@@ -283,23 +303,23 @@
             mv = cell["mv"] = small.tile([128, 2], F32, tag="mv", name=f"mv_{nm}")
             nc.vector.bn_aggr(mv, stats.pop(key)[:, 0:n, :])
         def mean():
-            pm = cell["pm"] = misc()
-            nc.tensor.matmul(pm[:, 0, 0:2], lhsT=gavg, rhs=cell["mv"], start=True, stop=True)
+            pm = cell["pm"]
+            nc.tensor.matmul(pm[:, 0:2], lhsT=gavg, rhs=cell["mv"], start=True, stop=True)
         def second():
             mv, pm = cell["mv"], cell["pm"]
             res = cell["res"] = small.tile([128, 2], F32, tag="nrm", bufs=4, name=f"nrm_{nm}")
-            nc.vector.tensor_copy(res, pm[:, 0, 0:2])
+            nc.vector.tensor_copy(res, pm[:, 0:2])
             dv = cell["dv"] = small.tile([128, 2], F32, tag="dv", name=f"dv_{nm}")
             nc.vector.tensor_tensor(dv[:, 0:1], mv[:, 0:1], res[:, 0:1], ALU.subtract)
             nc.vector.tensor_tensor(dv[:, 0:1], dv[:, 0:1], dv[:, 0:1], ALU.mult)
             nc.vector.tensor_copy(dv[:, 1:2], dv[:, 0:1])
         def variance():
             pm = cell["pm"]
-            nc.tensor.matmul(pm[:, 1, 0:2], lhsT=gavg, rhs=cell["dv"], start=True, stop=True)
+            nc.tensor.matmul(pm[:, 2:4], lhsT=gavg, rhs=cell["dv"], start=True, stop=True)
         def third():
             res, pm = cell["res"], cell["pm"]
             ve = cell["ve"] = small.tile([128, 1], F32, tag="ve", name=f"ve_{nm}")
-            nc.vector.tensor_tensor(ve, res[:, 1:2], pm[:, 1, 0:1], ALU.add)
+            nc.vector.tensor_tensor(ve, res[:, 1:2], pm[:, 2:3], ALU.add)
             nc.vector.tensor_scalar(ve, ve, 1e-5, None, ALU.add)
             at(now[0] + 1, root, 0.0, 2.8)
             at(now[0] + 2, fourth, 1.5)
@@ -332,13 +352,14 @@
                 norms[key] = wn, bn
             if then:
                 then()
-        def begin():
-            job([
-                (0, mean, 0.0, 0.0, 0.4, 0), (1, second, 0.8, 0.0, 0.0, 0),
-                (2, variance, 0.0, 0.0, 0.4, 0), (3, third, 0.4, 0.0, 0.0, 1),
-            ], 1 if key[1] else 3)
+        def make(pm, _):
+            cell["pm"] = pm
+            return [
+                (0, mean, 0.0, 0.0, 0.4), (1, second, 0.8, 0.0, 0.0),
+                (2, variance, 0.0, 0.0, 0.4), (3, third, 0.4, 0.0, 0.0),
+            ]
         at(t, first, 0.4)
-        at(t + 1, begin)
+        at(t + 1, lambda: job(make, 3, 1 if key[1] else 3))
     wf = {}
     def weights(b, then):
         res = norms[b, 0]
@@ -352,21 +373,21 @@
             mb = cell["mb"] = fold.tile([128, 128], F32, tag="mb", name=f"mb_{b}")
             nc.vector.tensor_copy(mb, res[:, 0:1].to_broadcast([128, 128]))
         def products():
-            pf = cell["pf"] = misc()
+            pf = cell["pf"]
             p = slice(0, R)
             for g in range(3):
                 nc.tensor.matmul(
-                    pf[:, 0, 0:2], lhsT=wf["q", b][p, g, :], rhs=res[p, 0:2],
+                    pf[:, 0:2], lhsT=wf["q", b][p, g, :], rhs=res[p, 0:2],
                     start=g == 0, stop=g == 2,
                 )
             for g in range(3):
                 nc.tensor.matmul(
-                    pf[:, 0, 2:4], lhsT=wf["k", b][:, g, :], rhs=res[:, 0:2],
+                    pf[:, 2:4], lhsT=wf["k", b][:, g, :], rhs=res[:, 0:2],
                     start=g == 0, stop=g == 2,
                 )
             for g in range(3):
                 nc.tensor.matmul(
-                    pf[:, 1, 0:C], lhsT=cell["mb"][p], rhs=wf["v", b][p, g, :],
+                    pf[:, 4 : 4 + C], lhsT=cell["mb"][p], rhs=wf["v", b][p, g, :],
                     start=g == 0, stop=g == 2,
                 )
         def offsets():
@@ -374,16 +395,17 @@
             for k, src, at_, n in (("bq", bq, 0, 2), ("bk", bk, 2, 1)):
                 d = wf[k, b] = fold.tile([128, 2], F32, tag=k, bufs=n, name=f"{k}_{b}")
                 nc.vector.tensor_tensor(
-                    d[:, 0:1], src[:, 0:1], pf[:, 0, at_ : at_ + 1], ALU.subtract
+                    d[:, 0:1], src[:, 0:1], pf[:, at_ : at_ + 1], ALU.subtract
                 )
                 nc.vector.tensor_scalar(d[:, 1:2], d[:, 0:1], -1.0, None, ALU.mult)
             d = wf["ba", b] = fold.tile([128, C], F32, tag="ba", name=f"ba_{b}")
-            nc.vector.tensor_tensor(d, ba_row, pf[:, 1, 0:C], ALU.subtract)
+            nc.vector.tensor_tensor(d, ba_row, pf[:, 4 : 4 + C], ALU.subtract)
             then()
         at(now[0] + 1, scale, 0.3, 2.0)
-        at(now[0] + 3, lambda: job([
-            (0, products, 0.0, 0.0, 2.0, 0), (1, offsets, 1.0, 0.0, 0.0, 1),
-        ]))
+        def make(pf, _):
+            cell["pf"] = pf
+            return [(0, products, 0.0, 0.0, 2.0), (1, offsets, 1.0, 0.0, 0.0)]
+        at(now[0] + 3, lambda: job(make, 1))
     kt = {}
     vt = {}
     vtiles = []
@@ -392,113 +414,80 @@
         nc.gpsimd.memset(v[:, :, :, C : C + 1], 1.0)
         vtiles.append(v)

##########

Down to the last line, repeat the data exactly.

*Answer section*.
@@ -283,23 +303,23 @@
             mv = cell["mv"] = small.tile([128, 2], F32, tag="mv", name=f"mv_{nm}")
             nc.vector.bn_aggr(mv, stats.pop(key)[:, 0:n, :])
         def mean():
-            pm = cell["pm"] = misc()
-            nc.tensor.matmul(pm[:, 0, 0:2], lhsT=gavg, rhs=cell["mv"], start=True, stop=True)
+            pm = cell["pm"]
+            nc.tensor.matmul(pm[:, 0:2], lhsT=gavg, rhs=cell["mv"], start=True, stop=True)
         def second():
             mv, pm = cell["mv"], cell["pm"]
             res = cell["res"] = small.tile([128, 2], F32, tag="nrm", bufs=4, name=f"nrm_{nm}")
-            nc.vector.tensor_copy(res, pm[:, 0, 0:2])
+            nc.vector.tensor_copy(res, pm[:, 0:2])
             dv = cell["dv"] = small.tile([128, 2], F32, tag="dv", name=f"dv_{nm}")
             nc.vector.tensor_tensor(dv[:, 0:1], mv[:, 0:1], res[:, 0:1], ALU.subtract)
             nc.vector.tensor_tensor(dv[:, 0:1], dv[:, 0:1], dv[:, 0:1], ALU.mult)
             nc.vector.tensor_copy(dv[:, 1:2], dv[:, 0:1])
         def variance():
             pm = cell["pm"]
-            nc.tensor.matmul(pm[:, 1, 0:2], lhsT=gavg, rhs=cell["dv"], start=True, stop=True)
+            nc.tensor.matmul(pm[:, 2:4], lhsT=gavg, rhs=cell["dv"], start=True, stop=True)
         def third():
             res, pm = cell["res"], cell["pm"]
             ve = cell["ve"] = small.tile([128, 1], F32, tag="ve", name=f"ve_{nm}")
-            nc.vector.tensor_tensor(ve, res[:, 1:2], pm[:, 1, 0:1], ALU.add)
+            nc.vector.tensor_tensor(ve, res[:, 1:2], pm[:, 2:3], ALU.add)
             nc.vector.tensor_scalar(ve, ve, 1e-5, None, ALU.add)
             at(now[0] + 1, root, 0.0, 2.8)
             at(now[0] + 2, fourth, 1.5)
@@ -332,13 +352,14 @@
                 norms[key] = wn, bn
             if then:
                 then()
-        def begin():
-            job([
-                (0, mean, 0.0, 0.0, 0.4, 0), (1, second, 0.8, 0.0, 0.0, 0),
-                (2, variance, 0.0, 0.0, 0.4, 0), (3, third, 0.4, 0.0, 0.0, 1),
-            ], 1 if key[1] else 3)
+        def make(pm, _):
+            cell["pm"] = pm
+            return [
+                (0, mean, 0.0, 0.0, 0.4), (1, second, 0.8, 0.0, 0.0),
+                (2, variance, 0.0, 0.0, 0.4), (3, third, 0.4, 0.0, 0.0),
+            ]
         at(t, first, 0.4)
-        at(t + 1, begin)
+        at(t + 1, lambda: job(make, 3, 1 if key[1] else 3))
     wf = {}
     def weights(b, then):
         res = norms[b, 0]
@@ -352,21 +373,21 @@
             mb = cell["mb"] = fold.tile([128, 128], F32, tag="mb", name=f"mb_{b}")
             nc.vector.tensor_copy(mb, res[:, 0:1].to_broadcast([128, 128]))
         def products():
-            pf = cell["pf"] = misc()
+            pf = cell["pf"]
             p = slice(0, R)
             for g in range(3):
                 nc.tensor.matmul(
-                    pf[:, 0, 0:2], lhsT=wf["q", b][p, g, :], rhs=res[p, 0:2],
+                    pf[:, 0:2], lhsT=wf["q", b][p, g, :], rhs=res[p, 0:2],
                     start=g == 0, stop=g == 2,
                 )
             for g in range(3):
                 nc.tensor.matmul(
-                    pf[:, 0, 2:4], lhsT=wf["k", b][:, g, :], rhs=res[:, 0:2],
+                    pf[:, 2:4], lhsT=wf["k", b][:, g, :], rhs=res[:, 0:2],
                     start=g == 0, stop=g == 2,
                 )
             for g in range(3):
                 nc.tensor.matmul(
-                    pf[:, 1, 0:C], lhsT=cell["mb"][p], rhs=wf["v", b][p, g, :],
+                    pf[:, 4 : 4 + C], lhsT=cell["mb"][p], rhs=wf["v", b][p, g, :],
                     start=g == 0, stop=g == 2,
                 )
         def offsets():
@@ -374,16 +395,17 @@
             for k, src, at_, n in (("bq", bq, 0, 2), ("bk", bk, 2, 1)):
                 d = wf[k, b] = fold.tile([128, 2], F32, tag=k, bufs=n, name=f"{k}_{b}")
                 nc.vector.tensor_tensor(
-                    d[:, 0:1], src[:, 0:1], pf[:, 0, at_ : at_ + 1], ALU.subtract
+                    d[:, 0:1], src[:, 0:1], pf[:, at_ : at_ + 1], ALU.subtract
                 )
                 nc.vector.tensor_scalar(d[:, 1:2], d[:, 0:1], -1.0, None, ALU.mult)
             d = wf["ba", b] = fold.tile([128, C], F32, tag="ba", name=f"ba_{b}")
-            nc.vector.tensor_tensor(d, ba_row, pf[:, 1, 0:C], ALU.subtract)
+            nc.vector.tensor_tensor(d, ba_row, pf[:, 4 : 4 + C], ALU.subtract)
             then()
         at(now[0] + 1, scale, 0.3, 2.0)
-        at(now[0] + 3, lambda: job([
-            (0, products, 0.0, 0.0, 2.0, 0), (1, offsets, 1.0, 0.0, 0.0, 1),
-        ]))
+        def make(pf, _):
+            cell["pf"] = pf
+            return [(0, products, 0.0, 0.0, 2.0), (1, offsets, 1.0, 0.0, 0.0)]
+        at(now[0] + 3, lambda: job(make, 1))
     kt = {}
     vt = {}
     vtiles = []
@@ -392,113 +414,80 @@
         nc.gpsimd.memset(v[:, :, :, C : C + 1], 1.0)
         vtiles.append(v)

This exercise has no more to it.